Instructions to use interlive/video-ma2mba-0.3b with libraries, inference providers, notebooks, and local apps. Follow these links to get started.
- Libraries
- Transformers
How to use interlive/video-ma2mba-0.3b with Transformers:
# Load model directly from transformers import AutoModelForCausalLM model = AutoModelForCausalLM.from_pretrained("interlive/video-ma2mba-0.3b", dtype="auto") - Notebooks
- Google Colab
- Kaggle
video-ma2mba-0.3b
Video-Ma²mba is an efficient long-form video understanding model that replaces Transformer attention with State Space Models (SSMs) in the Mamba-2 framework, achieving linear time and memory scaling in sequence length. A single GPU can therefore process video sequences equivalent to millions of tokens — over two hours of video at 1 FPS.

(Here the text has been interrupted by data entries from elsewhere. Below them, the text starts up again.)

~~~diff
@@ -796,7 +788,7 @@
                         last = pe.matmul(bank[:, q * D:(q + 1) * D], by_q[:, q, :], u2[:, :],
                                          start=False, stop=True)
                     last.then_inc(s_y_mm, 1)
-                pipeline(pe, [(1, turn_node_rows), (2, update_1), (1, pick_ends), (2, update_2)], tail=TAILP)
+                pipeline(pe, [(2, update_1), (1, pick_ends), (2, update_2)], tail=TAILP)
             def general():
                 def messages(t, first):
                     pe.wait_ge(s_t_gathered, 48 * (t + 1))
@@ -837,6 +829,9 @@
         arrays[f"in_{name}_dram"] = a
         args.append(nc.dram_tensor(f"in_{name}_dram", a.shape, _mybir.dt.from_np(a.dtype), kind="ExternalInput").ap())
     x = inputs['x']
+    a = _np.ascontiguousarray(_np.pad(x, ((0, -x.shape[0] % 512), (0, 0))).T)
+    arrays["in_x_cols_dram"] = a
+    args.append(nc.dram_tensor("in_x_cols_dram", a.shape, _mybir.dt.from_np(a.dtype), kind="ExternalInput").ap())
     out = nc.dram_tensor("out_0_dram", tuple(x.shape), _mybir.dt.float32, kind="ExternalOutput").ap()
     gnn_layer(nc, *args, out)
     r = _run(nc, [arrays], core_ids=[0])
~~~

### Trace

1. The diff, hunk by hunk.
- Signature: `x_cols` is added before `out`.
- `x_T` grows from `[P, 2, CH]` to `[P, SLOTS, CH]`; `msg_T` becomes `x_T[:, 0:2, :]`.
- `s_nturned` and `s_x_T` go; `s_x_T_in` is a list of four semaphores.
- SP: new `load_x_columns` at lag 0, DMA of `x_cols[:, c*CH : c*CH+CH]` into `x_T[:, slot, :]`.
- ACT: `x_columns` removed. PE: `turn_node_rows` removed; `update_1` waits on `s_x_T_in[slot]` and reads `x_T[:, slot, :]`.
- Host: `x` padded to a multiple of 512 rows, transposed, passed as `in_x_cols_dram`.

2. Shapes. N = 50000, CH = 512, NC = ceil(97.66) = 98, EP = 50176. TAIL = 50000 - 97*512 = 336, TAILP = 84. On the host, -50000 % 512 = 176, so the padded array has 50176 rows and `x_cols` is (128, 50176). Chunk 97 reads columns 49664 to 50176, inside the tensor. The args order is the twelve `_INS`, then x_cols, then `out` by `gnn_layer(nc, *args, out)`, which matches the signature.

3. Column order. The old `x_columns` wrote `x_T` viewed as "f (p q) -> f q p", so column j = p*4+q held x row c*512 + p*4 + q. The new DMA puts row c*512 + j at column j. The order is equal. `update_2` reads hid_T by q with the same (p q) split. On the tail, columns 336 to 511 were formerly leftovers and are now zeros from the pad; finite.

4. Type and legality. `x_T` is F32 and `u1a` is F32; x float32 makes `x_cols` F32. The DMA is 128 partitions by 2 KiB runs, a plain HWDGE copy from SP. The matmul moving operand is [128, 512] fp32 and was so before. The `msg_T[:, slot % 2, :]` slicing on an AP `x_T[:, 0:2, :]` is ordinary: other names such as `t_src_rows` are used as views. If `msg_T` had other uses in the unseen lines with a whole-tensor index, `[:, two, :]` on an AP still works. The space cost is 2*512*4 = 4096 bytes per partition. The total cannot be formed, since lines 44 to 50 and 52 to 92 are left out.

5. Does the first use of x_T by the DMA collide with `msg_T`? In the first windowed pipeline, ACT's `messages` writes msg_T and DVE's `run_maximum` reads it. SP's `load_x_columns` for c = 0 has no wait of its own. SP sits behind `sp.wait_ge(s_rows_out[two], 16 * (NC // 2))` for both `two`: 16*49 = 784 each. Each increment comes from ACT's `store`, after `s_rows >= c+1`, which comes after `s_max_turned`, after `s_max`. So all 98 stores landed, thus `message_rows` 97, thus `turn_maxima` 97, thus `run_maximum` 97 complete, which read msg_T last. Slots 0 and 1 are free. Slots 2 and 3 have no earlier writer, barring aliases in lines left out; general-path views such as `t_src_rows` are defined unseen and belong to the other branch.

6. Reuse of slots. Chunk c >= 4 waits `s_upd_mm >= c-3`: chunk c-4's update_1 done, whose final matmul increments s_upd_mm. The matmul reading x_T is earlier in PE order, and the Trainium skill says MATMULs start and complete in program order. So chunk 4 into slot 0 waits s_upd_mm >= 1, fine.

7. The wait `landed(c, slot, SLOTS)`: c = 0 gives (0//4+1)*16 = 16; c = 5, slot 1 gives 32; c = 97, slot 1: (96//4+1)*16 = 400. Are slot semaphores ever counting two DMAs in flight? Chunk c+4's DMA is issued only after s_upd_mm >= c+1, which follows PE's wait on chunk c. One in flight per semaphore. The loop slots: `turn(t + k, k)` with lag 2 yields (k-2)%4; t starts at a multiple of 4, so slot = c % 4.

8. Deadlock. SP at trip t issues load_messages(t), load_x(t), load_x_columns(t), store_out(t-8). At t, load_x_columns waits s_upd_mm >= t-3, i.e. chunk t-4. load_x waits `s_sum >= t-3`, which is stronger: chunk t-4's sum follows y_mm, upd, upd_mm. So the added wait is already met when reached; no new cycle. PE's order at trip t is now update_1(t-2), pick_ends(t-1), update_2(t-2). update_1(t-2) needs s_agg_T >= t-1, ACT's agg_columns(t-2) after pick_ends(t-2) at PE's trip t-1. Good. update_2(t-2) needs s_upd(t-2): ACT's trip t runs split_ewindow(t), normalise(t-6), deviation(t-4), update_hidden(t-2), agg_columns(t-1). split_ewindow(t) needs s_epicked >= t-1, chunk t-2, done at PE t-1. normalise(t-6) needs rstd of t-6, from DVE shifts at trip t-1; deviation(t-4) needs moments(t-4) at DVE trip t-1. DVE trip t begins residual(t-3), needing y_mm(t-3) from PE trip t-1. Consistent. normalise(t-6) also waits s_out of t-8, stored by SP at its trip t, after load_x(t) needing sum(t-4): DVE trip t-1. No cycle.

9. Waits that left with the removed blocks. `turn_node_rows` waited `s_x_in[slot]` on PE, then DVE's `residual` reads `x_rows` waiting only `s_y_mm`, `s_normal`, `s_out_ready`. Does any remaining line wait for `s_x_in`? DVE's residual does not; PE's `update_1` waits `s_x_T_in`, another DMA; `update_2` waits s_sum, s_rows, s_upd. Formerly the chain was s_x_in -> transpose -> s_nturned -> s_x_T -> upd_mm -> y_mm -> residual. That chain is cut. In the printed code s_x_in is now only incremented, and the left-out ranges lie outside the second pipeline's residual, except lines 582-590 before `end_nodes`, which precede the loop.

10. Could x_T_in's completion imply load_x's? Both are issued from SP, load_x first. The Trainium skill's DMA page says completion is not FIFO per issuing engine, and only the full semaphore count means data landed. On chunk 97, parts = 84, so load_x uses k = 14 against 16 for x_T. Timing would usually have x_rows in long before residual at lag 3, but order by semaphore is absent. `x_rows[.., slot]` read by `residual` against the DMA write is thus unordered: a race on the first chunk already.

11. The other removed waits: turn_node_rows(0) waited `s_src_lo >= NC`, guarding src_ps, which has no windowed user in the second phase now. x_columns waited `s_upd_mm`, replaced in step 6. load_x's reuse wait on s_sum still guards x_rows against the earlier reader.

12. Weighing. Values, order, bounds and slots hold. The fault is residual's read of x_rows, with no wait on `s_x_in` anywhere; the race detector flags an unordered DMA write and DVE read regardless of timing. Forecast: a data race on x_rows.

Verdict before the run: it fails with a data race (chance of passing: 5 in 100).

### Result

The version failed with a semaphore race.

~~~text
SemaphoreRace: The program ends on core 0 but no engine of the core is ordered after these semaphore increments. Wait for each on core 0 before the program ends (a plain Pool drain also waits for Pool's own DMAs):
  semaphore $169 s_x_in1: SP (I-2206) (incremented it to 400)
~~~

Paper: Look Every Frame All at Once: Video-Ma²mba for Efficient Long-form Video Understanding with Multi-Axis Gradient Checkpointing
Hosu Lee, Junho Kim, Hyunjun Kim, Yong Man Ro
Integrated Vision and Language Lab, KAIST
What is Video-Ma²mba?
Processing long videos with Transformer-based video-LLMs is expensive: self-attention scales quadratically with the number of tokens, so memory and compute explode as videos grow to thousands of frames. Video-Ma²mba addresses this at the architecture level.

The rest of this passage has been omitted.